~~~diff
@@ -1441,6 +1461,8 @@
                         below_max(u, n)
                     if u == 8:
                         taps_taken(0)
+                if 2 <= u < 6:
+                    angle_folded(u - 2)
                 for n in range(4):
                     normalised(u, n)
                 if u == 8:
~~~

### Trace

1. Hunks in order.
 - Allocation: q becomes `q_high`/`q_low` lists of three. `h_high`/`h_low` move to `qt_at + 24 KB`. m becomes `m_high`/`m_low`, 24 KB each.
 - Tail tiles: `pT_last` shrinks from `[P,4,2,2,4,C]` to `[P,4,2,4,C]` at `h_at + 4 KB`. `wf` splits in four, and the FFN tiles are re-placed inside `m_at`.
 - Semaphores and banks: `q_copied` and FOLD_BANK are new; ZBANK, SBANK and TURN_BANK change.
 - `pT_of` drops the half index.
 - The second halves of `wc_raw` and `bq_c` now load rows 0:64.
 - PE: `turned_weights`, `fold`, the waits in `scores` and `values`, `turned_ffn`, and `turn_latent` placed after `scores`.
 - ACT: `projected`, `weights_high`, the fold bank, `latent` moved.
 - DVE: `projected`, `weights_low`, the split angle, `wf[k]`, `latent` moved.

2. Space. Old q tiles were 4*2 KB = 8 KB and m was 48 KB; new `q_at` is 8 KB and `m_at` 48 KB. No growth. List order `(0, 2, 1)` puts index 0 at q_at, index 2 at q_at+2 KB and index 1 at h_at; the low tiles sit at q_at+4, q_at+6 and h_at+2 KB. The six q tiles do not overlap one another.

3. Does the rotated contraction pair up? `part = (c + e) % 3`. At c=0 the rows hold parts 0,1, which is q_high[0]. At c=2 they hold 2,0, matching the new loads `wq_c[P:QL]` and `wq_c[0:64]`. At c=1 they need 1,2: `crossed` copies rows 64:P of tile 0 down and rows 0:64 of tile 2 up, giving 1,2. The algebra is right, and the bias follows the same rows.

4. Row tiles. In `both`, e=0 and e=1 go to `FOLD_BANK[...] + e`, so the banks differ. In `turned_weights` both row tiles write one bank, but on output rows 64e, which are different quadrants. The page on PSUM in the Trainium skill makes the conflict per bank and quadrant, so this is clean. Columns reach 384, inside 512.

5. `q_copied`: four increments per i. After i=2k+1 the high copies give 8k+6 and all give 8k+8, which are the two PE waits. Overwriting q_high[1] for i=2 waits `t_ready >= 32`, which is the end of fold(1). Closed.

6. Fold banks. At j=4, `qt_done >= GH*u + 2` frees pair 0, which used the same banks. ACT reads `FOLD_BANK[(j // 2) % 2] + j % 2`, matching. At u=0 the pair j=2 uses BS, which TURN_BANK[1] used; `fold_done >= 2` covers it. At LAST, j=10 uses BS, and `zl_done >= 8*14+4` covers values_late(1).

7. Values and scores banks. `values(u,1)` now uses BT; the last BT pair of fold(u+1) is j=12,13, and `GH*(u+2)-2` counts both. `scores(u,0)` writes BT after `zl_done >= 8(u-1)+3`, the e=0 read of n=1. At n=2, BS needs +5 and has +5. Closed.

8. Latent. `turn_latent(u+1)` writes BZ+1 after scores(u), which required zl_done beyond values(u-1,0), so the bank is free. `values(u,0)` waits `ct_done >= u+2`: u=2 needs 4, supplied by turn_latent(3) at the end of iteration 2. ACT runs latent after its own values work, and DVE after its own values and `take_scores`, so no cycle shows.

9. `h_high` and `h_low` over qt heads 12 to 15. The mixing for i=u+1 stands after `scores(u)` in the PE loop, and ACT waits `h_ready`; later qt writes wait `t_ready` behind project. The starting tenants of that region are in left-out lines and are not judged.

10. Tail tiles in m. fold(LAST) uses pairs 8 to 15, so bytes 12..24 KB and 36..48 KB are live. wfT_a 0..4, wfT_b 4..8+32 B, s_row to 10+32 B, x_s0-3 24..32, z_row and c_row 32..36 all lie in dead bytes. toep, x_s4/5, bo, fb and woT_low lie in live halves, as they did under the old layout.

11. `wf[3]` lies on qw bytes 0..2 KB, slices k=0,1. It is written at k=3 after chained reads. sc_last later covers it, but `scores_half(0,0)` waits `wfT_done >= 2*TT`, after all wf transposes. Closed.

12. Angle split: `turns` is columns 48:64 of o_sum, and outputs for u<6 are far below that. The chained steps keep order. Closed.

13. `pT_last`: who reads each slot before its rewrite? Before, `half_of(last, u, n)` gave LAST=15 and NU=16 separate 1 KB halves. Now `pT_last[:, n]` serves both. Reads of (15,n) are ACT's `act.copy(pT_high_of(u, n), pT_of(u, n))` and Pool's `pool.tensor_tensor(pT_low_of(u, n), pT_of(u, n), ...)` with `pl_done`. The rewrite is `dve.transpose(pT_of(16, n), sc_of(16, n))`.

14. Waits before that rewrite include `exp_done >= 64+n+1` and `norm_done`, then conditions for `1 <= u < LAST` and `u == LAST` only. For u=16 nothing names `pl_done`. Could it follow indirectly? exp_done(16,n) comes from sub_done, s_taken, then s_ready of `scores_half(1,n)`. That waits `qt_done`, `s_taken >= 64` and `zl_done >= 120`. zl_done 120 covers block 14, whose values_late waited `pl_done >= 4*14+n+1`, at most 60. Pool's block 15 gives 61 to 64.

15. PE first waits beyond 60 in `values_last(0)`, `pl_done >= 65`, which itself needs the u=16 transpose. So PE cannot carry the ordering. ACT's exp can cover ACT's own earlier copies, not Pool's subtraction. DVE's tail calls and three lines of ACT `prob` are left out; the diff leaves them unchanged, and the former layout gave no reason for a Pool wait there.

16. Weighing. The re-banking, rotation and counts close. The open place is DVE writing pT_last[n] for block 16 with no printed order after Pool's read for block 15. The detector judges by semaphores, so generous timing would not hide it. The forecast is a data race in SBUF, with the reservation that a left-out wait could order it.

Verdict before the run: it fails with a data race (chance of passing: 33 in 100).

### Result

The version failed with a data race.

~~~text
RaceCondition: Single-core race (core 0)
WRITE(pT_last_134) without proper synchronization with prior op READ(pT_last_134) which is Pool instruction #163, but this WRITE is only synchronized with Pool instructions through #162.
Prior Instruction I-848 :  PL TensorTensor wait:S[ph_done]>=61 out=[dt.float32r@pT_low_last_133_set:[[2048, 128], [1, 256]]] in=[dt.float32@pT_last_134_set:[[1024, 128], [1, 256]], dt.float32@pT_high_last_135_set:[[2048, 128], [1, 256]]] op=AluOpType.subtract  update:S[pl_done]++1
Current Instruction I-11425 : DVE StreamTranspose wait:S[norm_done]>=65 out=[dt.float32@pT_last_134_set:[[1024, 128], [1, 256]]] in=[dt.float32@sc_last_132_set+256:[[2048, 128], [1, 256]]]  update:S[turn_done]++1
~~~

= = = = = = =

**What the task requires**
Each line in the data where the string "moved" occurs should be identified and copied.

**Response box**
 - ACT: `projected`, `weights_high`, the fold bank, `latent` moved.
 - DVE: `projected`, `weights_low`, the split angle, `wf[k]`, `latent` moved.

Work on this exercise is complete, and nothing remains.